To do:
Return the following from the records below: each line, word for word, starting with the line that contains "b (k n) -> p b" and going on through the line that contains "- Pool runs", with nothing outside that range.

Information:
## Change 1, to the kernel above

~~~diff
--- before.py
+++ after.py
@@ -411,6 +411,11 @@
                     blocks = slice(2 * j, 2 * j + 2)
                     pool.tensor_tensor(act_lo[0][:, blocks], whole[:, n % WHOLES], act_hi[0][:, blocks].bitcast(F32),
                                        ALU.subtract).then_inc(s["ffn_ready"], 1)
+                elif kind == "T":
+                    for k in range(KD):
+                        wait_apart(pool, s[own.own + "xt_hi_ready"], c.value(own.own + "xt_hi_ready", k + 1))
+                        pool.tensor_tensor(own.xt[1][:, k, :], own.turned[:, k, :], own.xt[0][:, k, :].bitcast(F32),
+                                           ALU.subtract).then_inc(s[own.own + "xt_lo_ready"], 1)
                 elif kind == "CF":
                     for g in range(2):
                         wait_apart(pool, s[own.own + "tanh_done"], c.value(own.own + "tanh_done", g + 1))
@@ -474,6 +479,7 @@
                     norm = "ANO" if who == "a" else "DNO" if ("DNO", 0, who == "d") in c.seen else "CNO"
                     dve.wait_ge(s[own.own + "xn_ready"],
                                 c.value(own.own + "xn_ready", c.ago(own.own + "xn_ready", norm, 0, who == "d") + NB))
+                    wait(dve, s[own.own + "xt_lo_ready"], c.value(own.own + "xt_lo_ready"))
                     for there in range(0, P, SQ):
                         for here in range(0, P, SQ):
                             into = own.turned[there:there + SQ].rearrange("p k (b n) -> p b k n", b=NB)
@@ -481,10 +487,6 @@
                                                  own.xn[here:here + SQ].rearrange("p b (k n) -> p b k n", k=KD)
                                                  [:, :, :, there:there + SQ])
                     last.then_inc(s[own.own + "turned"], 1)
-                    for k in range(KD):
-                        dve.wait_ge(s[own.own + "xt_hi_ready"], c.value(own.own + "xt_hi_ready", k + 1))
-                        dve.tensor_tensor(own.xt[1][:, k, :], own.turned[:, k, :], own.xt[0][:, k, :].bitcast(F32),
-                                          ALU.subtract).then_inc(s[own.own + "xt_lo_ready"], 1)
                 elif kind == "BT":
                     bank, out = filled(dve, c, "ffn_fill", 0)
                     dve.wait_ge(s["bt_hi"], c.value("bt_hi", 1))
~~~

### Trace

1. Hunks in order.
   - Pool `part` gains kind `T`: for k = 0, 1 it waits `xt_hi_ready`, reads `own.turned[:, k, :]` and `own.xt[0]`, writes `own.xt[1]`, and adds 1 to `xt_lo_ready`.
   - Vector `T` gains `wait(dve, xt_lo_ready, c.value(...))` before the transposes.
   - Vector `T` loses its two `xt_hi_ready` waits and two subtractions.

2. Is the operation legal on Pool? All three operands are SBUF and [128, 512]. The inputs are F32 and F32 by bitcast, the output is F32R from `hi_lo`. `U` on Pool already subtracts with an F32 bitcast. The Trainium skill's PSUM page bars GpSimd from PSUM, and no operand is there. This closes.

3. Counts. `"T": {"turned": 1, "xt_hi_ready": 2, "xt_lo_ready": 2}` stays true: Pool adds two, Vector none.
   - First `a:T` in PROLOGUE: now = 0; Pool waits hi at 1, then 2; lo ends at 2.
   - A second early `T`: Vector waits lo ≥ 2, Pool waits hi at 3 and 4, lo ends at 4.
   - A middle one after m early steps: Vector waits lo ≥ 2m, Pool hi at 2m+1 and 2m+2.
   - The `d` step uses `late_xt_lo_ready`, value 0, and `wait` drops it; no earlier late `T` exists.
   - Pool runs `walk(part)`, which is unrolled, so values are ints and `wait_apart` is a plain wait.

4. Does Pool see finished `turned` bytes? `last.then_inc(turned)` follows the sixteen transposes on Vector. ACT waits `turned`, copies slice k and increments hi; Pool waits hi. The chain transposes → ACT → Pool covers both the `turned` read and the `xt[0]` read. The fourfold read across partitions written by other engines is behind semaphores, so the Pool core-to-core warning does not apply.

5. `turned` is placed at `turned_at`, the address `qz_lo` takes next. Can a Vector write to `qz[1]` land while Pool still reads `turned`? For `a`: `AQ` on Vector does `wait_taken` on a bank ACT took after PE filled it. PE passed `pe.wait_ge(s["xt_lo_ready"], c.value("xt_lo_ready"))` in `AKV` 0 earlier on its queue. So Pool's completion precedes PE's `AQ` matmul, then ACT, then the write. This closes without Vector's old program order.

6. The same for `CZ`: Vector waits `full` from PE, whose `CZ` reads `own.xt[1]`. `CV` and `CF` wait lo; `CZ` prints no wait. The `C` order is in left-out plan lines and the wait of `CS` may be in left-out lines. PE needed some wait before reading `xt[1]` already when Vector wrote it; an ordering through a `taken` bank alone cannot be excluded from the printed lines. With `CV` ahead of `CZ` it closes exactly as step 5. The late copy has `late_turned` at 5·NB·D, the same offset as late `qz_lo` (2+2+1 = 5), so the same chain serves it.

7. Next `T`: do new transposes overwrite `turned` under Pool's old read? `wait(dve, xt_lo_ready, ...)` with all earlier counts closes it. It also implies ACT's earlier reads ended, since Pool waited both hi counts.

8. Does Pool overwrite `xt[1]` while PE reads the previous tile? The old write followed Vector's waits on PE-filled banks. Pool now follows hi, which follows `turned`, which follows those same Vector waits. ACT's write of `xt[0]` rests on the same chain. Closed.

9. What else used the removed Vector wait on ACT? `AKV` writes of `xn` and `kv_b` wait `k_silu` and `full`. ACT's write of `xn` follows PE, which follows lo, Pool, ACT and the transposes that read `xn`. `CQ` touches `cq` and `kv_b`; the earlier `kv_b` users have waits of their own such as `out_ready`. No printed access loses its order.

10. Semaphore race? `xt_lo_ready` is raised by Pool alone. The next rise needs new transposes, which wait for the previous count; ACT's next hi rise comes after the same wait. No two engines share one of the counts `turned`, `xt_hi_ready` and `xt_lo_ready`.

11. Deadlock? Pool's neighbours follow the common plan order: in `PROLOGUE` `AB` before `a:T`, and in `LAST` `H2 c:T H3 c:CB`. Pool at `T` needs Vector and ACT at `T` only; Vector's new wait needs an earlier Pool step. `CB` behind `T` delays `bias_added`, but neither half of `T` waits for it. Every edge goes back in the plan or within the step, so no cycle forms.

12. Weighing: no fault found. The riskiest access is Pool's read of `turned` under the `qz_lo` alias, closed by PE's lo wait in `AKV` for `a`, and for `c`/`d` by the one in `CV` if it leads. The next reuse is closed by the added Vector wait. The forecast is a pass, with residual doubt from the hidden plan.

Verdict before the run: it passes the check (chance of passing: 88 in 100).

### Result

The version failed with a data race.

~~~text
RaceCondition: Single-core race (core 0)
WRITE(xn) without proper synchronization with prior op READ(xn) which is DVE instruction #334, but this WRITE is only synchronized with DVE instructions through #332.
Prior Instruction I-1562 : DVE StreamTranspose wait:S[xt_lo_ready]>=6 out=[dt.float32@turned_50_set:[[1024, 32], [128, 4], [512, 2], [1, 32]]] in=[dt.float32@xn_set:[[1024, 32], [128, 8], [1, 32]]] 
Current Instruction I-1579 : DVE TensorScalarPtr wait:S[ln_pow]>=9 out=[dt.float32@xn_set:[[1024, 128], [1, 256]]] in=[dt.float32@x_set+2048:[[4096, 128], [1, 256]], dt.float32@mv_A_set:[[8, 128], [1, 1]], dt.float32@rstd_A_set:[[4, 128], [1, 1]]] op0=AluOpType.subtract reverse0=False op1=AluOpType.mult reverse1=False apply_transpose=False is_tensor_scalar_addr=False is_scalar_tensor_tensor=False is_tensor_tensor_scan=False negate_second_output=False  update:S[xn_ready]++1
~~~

Written reply:
                                                  own.xn[here:here + SQ].rearrange("p b (k n) -> p b k n", k=KD)
                                                  [:, :, :, there:there + SQ])
                     last.then_inc(s[own.own + "turned"], 1)
-                    for k in range(KD):
-                        dve.wait_ge(s[own.own + "xt_hi_ready"], c.value(own.own + "xt_hi_ready", k + 1))
-                        dve.tensor_tensor(own.xt[1][:, k, :], own.turned[:, k, :], own.xt[0][:, k, :].bitcast(F32),
-                                          ALU.subtract).then_inc(s[own.own + "xt_lo_ready"], 1)
                 elif kind == "BT":
                     bank, out = filled(dve, c, "ffn_fill", 0)
                     dve.wait_ge(s["bt_hi"], c.value("bt_hi", 1))
~~~

### Trace

1. Hunks in order.
   - Pool `part` gains kind `T`: for k = 0, 1 it waits `xt_hi_ready`, reads `own.turned[:, k, :]` and `own.xt[0]`, writes `own.xt[1]`, and adds 1 to `xt_lo_ready`.
   - Vector `T` gains `wait(dve, xt_lo_ready, c.value(...))` before the transposes.
   - Vector `T` loses its two `xt_hi_ready` waits and two subtractions.

2. Is the operation legal on Pool? All three operands are SBUF and [128, 512]. The inputs are F32 and F32 by bitcast, the output is F32R from `hi_lo`. `U` on Pool already subtracts with an F32 bitcast. The Trainium skill's PSUM page bars GpSimd from PSUM, and no operand is there. This closes.

3. Counts. `"T": {"turned": 1, "xt_hi_ready": 2, "xt_lo_ready": 2}` stays true: Pool adds two, Vector none.
   - First `a:T` in PROLOGUE: now = 0; Pool waits hi at 1, then 2; lo ends at 2.
   - A second early `T`: Vector waits lo ≥ 2, Pool waits hi at 3 and 4, lo ends at 4.
   - A middle one after m early steps: Vector waits lo ≥ 2m, Pool hi at 2m+1 and 2m+2.
   - The `d` step uses `late_xt_lo_ready`, value 0, and `wait` drops it; no earlier late `T` exists.
   - Pool runs `walk(part)`, which is unrolled, so values are ints and `wait_apart` is a plain wait.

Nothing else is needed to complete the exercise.